WORK INSTRUCTIONS: Where does the word "False" show up in the records? Copy every line that has it.

RECORDED INFORMATION:
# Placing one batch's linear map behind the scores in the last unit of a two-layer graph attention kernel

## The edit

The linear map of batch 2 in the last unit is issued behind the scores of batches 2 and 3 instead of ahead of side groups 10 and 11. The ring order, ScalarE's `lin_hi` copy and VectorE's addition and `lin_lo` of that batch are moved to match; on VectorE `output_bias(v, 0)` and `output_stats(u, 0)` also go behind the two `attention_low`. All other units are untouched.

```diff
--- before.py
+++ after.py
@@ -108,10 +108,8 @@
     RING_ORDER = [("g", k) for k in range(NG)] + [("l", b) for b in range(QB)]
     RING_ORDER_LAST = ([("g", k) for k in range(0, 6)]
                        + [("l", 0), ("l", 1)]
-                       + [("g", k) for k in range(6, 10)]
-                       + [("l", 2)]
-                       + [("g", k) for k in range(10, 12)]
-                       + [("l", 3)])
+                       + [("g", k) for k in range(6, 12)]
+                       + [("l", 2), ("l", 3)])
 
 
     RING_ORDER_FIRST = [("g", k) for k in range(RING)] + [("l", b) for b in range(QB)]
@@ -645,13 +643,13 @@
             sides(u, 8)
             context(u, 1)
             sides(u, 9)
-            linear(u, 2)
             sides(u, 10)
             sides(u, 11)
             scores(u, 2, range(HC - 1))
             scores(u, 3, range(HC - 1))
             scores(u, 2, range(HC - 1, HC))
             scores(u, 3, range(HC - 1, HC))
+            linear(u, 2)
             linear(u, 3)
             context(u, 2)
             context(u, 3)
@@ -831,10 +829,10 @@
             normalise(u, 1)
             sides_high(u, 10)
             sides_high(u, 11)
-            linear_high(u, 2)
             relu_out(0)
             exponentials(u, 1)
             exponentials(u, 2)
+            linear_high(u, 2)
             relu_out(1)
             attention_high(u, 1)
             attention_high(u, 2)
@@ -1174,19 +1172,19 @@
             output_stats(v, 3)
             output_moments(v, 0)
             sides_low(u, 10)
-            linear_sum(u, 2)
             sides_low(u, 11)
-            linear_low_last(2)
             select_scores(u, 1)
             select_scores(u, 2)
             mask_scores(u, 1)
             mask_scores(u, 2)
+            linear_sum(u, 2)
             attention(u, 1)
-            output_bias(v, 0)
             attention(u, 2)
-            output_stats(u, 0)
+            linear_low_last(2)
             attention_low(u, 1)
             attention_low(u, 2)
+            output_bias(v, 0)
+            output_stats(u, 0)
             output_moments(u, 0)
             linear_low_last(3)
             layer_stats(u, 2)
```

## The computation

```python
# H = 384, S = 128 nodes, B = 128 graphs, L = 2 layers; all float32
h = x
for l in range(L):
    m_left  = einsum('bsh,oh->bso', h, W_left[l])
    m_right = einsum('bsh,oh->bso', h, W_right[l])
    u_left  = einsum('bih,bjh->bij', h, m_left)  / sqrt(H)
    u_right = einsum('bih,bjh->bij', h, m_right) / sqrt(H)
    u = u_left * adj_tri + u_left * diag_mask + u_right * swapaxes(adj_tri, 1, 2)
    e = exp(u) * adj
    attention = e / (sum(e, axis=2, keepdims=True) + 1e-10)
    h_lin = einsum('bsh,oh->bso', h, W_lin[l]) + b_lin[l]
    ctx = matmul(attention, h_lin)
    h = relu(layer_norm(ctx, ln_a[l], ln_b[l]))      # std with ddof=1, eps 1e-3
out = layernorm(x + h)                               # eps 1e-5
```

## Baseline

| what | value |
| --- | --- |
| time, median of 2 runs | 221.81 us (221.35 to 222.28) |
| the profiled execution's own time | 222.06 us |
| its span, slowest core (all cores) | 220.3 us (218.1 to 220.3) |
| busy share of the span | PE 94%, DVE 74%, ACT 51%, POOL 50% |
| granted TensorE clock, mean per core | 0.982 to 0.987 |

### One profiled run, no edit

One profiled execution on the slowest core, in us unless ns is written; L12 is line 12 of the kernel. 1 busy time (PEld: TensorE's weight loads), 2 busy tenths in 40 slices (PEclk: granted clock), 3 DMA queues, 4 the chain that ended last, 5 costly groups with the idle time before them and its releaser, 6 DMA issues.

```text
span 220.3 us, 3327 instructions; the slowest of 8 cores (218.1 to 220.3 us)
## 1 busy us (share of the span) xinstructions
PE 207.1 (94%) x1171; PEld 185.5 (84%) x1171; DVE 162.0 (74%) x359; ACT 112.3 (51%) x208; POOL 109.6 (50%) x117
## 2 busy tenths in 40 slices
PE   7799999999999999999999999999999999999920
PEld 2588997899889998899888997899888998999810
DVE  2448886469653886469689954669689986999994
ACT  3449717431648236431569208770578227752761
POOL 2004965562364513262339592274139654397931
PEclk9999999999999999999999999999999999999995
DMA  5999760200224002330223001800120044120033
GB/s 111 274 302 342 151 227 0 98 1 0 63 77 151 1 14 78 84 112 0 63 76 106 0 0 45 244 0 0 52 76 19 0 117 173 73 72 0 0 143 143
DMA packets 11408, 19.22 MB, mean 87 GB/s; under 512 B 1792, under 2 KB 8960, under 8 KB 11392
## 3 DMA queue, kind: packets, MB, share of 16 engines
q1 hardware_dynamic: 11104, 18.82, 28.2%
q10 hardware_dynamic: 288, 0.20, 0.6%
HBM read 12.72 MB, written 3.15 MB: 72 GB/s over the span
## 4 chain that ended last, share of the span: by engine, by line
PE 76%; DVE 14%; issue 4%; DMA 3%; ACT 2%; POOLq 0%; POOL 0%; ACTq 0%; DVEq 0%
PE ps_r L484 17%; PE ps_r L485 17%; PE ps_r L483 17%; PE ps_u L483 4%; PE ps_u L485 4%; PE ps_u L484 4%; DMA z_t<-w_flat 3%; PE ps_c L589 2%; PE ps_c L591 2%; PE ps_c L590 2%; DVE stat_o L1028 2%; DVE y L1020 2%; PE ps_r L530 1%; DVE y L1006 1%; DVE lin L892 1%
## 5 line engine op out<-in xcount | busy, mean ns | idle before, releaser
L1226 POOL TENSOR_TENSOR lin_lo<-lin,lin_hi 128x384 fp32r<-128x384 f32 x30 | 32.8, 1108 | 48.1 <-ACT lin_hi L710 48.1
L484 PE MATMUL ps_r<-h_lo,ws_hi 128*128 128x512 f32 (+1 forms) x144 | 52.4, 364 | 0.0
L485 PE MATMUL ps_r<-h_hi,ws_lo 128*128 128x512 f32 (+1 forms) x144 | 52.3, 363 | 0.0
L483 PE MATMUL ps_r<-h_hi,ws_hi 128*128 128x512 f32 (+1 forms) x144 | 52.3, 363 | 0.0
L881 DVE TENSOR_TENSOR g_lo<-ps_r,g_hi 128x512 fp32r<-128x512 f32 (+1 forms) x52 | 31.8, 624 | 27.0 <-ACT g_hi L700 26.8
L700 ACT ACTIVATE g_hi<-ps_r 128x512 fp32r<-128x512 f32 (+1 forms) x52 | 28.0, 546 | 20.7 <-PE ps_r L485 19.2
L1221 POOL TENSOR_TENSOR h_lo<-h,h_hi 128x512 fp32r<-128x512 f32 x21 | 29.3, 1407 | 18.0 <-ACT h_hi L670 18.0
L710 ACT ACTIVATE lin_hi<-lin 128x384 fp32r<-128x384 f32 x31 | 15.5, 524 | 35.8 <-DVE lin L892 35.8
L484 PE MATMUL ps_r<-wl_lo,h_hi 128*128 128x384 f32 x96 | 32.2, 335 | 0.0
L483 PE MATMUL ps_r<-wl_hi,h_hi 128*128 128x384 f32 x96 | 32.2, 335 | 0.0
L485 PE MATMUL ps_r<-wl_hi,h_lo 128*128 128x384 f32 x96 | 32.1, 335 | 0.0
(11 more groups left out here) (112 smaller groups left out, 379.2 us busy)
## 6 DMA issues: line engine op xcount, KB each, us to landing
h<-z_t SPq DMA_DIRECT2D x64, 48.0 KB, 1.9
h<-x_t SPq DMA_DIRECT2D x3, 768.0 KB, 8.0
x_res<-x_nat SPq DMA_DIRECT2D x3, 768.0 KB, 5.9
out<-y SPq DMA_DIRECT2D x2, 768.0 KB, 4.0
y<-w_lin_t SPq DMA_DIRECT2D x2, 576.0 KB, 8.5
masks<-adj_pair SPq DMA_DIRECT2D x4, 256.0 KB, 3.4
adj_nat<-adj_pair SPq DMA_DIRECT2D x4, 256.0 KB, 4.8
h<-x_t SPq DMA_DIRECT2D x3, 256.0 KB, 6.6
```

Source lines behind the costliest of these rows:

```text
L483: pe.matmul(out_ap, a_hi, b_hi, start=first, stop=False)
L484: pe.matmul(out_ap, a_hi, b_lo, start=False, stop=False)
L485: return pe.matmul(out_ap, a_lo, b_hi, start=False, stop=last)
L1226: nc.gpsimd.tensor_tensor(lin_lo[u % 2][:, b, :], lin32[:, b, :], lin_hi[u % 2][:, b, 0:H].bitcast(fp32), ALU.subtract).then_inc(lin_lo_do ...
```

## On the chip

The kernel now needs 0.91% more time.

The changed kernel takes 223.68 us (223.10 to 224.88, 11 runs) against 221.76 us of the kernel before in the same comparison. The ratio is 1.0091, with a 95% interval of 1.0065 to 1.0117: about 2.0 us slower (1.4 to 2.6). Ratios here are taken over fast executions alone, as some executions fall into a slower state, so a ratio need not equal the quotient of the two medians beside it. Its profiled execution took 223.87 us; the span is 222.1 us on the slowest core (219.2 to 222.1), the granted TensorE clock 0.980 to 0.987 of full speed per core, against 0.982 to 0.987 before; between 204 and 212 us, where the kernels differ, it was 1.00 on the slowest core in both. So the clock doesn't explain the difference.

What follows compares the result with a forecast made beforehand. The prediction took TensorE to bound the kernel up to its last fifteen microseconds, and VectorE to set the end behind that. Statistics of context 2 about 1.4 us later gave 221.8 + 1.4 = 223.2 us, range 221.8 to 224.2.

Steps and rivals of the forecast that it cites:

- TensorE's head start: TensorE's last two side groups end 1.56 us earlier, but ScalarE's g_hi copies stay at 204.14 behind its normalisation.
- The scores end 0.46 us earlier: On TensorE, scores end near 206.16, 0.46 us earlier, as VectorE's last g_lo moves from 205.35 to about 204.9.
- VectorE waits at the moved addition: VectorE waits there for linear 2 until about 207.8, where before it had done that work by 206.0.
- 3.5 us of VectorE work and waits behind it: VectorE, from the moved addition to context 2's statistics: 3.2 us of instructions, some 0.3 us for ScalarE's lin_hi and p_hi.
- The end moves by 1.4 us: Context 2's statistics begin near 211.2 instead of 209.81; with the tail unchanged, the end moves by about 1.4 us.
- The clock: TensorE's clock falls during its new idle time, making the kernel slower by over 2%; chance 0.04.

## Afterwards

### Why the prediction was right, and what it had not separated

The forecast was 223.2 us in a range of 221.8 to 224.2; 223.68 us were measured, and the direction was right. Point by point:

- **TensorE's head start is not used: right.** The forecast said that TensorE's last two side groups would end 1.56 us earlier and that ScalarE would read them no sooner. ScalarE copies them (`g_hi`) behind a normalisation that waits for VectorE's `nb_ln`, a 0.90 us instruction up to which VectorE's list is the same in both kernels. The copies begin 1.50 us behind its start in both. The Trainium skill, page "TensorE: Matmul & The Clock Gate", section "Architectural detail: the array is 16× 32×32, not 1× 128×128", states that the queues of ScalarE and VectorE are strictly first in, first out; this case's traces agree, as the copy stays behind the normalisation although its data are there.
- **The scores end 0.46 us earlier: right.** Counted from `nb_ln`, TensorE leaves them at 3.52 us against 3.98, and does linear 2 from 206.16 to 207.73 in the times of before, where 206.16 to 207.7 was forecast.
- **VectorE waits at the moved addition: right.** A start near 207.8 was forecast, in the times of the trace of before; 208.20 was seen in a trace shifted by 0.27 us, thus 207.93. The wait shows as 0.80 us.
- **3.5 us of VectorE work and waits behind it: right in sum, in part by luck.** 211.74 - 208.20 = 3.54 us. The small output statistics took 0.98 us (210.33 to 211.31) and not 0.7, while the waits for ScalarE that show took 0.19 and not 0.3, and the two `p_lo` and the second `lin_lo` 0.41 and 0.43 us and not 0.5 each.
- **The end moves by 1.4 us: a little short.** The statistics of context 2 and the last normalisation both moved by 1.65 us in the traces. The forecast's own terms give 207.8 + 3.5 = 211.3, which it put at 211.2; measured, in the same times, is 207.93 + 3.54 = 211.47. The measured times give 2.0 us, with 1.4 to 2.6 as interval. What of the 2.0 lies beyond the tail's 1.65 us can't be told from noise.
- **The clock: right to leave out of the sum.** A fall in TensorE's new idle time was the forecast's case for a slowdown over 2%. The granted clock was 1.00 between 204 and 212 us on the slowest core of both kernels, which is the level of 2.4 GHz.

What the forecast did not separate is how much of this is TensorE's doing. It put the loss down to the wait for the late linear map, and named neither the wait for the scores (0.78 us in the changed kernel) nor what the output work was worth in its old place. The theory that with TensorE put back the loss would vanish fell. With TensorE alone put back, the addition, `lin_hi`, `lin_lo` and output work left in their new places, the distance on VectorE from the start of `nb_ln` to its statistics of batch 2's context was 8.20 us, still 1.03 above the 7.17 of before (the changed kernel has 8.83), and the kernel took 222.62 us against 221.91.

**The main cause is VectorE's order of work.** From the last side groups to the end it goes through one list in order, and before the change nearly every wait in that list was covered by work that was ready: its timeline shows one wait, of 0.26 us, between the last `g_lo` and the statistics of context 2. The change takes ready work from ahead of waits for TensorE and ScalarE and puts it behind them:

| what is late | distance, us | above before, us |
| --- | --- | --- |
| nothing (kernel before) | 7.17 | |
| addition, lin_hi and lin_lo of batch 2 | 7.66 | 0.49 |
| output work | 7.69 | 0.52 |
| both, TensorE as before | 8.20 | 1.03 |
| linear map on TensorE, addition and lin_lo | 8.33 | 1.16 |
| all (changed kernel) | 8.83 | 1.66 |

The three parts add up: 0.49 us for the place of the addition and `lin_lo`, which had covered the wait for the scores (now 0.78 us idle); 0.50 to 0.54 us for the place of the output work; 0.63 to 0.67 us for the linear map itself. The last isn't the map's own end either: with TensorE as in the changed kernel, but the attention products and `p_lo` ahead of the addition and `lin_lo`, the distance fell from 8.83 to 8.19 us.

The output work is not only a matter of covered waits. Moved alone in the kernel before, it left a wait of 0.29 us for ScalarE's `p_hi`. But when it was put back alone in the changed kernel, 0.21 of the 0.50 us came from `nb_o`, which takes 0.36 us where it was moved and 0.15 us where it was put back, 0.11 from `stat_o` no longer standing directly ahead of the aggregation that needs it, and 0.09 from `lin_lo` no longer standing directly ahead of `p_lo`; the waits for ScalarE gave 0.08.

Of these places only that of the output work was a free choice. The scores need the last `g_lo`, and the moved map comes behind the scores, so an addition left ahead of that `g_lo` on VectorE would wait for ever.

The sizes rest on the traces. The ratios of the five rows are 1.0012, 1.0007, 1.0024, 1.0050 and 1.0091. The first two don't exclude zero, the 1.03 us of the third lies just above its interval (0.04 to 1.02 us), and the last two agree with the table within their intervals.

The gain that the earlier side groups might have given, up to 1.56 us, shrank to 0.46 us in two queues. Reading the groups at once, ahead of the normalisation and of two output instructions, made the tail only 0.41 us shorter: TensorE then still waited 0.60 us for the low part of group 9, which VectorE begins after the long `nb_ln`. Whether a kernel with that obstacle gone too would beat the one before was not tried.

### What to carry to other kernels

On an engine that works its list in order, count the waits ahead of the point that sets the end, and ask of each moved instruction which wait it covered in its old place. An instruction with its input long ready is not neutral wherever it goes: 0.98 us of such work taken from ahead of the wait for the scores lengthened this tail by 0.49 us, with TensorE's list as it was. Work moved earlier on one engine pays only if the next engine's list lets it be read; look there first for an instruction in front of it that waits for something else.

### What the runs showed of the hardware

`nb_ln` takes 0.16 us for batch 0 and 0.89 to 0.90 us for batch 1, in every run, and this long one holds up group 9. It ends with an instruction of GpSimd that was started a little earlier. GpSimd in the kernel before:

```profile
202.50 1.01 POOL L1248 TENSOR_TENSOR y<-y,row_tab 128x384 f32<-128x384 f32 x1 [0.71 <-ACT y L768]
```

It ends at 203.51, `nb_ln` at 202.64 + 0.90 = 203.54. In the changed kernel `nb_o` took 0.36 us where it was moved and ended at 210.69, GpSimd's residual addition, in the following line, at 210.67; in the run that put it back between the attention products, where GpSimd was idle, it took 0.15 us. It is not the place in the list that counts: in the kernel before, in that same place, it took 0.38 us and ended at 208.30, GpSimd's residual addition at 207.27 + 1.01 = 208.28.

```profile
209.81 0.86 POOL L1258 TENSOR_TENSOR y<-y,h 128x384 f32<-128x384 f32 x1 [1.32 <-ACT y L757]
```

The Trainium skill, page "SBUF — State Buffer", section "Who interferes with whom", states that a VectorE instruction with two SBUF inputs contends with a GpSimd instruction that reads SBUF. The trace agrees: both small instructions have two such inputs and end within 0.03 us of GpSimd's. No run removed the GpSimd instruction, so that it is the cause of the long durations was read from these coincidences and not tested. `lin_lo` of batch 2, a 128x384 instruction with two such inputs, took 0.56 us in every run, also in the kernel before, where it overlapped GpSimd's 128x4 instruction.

RESULT FOR THIS TASK:
L483: pe.matmul(out_ap, a_hi, b_hi, start=first, stop=False)
L484: pe.matmul(out_ap, a_hi, b_lo, start=False, stop=False)
L485: return pe.matmul(out_ap, a_lo, b_hi, start=False, stop=last)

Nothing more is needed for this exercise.